■ **TASK GOAL**: Within the records below is a range that opens at the line with "12. Column pairing." and closes at the line with "36 = HPG·VC.". Return that range word for word, both ends included, and only that range.

■ **MATERIAL SHOWN**:
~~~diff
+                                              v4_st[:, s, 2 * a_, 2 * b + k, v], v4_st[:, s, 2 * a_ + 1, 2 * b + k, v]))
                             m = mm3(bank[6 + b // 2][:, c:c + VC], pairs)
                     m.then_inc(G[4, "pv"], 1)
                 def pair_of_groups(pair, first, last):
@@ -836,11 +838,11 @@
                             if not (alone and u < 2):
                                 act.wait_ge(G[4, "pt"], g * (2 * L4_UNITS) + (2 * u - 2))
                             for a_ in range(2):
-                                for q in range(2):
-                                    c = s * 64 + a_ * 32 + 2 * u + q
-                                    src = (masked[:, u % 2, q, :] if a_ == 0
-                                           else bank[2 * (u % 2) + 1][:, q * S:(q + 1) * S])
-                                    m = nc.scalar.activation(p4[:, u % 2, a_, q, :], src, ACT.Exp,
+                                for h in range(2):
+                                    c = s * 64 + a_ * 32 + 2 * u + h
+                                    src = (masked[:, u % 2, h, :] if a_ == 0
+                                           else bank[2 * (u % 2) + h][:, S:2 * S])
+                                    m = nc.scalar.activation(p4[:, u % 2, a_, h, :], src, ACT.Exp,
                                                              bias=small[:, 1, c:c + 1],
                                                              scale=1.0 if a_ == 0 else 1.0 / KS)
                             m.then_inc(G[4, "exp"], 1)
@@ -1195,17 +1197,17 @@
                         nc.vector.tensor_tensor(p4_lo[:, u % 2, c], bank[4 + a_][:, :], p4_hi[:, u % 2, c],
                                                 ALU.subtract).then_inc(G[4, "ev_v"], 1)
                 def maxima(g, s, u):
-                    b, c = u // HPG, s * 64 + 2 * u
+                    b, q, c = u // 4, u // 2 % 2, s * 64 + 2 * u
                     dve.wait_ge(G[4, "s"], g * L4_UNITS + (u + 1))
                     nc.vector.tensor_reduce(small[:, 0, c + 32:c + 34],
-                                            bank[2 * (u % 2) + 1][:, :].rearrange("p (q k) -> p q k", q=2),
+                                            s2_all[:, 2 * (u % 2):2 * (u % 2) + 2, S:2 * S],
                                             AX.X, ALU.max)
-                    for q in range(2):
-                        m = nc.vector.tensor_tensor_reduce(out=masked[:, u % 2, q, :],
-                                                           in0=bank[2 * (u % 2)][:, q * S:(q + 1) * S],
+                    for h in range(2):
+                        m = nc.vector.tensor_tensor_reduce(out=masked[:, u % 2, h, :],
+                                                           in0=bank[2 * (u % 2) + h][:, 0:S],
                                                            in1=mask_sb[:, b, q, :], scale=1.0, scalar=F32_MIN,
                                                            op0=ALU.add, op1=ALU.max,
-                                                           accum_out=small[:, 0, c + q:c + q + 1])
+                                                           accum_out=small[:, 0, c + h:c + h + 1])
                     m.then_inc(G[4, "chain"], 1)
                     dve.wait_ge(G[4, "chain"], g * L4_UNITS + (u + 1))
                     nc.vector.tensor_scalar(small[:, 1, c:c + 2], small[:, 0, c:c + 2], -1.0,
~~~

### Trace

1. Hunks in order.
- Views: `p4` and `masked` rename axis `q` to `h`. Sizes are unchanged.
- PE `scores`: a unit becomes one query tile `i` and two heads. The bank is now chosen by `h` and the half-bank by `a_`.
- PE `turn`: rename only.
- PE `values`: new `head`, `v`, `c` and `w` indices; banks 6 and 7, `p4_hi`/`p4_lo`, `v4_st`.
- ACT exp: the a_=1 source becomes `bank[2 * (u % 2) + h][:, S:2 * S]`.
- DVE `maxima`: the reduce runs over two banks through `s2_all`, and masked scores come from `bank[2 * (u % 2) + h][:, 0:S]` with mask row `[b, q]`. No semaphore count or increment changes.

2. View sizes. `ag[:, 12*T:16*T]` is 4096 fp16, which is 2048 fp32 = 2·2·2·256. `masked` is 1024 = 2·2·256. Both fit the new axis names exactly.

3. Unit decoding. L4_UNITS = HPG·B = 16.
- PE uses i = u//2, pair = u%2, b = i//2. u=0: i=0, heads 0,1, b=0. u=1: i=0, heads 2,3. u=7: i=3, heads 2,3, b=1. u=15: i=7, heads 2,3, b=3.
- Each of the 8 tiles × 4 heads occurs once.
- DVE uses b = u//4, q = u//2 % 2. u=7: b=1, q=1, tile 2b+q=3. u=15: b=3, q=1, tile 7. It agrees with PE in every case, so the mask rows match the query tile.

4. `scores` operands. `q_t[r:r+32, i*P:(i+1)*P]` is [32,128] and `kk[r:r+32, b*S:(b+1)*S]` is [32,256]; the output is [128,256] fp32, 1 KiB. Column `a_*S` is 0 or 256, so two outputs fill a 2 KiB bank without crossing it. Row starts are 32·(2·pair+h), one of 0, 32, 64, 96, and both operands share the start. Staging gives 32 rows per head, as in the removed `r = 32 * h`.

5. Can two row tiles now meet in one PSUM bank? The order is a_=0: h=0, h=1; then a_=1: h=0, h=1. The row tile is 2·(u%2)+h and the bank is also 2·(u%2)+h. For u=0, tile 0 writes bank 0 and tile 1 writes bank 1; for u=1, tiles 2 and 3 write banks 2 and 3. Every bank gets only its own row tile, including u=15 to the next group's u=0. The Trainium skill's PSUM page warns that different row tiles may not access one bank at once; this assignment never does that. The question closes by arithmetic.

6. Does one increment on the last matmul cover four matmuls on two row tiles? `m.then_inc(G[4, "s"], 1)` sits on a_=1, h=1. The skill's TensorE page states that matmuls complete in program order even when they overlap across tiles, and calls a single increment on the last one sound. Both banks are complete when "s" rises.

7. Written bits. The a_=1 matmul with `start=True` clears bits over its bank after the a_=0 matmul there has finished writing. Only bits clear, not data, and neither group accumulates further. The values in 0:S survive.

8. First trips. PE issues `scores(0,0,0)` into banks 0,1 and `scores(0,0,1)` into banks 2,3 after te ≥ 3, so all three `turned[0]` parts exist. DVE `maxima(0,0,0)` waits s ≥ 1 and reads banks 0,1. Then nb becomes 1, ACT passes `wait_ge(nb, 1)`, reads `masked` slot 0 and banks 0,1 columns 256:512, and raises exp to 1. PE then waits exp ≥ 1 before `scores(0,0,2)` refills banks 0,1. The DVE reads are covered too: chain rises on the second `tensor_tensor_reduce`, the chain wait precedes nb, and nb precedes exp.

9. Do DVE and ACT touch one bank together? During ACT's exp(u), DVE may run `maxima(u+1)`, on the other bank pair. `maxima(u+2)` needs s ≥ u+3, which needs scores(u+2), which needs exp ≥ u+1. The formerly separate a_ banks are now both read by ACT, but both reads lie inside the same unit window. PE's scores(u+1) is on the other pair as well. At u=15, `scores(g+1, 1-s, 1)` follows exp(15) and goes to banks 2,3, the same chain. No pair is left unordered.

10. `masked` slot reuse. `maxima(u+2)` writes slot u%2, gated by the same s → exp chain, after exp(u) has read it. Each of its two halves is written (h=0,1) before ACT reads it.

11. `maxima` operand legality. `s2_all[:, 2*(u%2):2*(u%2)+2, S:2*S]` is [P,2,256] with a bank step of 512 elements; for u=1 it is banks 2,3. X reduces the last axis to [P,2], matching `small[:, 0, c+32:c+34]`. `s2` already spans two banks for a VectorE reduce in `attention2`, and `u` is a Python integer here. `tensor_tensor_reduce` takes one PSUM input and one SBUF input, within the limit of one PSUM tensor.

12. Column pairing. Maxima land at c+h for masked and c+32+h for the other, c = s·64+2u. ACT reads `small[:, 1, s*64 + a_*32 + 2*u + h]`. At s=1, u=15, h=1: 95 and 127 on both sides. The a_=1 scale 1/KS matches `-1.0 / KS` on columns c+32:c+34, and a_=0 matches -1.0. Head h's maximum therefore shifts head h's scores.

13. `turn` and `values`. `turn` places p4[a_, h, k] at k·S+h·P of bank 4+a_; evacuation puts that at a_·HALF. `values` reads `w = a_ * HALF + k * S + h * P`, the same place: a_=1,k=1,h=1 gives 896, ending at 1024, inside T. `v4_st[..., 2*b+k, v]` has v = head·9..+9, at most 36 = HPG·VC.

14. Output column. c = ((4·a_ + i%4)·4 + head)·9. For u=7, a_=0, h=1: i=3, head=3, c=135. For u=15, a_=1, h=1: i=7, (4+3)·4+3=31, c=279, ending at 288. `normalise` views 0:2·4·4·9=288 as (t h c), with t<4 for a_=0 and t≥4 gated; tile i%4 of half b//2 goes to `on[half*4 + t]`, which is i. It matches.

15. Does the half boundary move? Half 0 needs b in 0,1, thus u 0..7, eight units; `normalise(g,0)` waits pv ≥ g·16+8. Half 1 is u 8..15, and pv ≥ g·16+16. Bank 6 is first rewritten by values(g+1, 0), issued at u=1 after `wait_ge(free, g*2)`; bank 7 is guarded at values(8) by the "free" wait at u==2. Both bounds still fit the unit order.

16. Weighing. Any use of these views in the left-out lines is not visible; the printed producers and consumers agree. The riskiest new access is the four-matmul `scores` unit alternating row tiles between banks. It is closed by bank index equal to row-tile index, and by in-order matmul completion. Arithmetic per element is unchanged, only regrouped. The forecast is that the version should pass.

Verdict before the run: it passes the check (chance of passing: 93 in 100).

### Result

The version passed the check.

■ **COMPLETED TASK**:
12. Column pairing. Maxima land at c+h for masked and c+32+h for the other, c = s·64+2u. ACT reads `small[:, 1, s*64 + a_*32 + 2*u + h]`. At s=1, u=15, h=1: 95 and 127 on both sides. The a_=1 scale 1/KS matches `-1.0 / KS` on columns c+32:c+34, and a_=0 matches -1.0. Head h's maximum therefore shifts head h's scores.

13. `turn` and `values`. `turn` places p4[a_, h, k] at k·S+h·P of bank 4+a_; evacuation puts that at a_·HALF. `values` reads `w = a_ * HALF + k * S + h * P`, the same place: a_=1,k=1,h=1 gives 896, ending at 1024, inside T. `v4_st[..., 2*b+k, v]` has v = head·9..+9, at most 36 = HPG·VC.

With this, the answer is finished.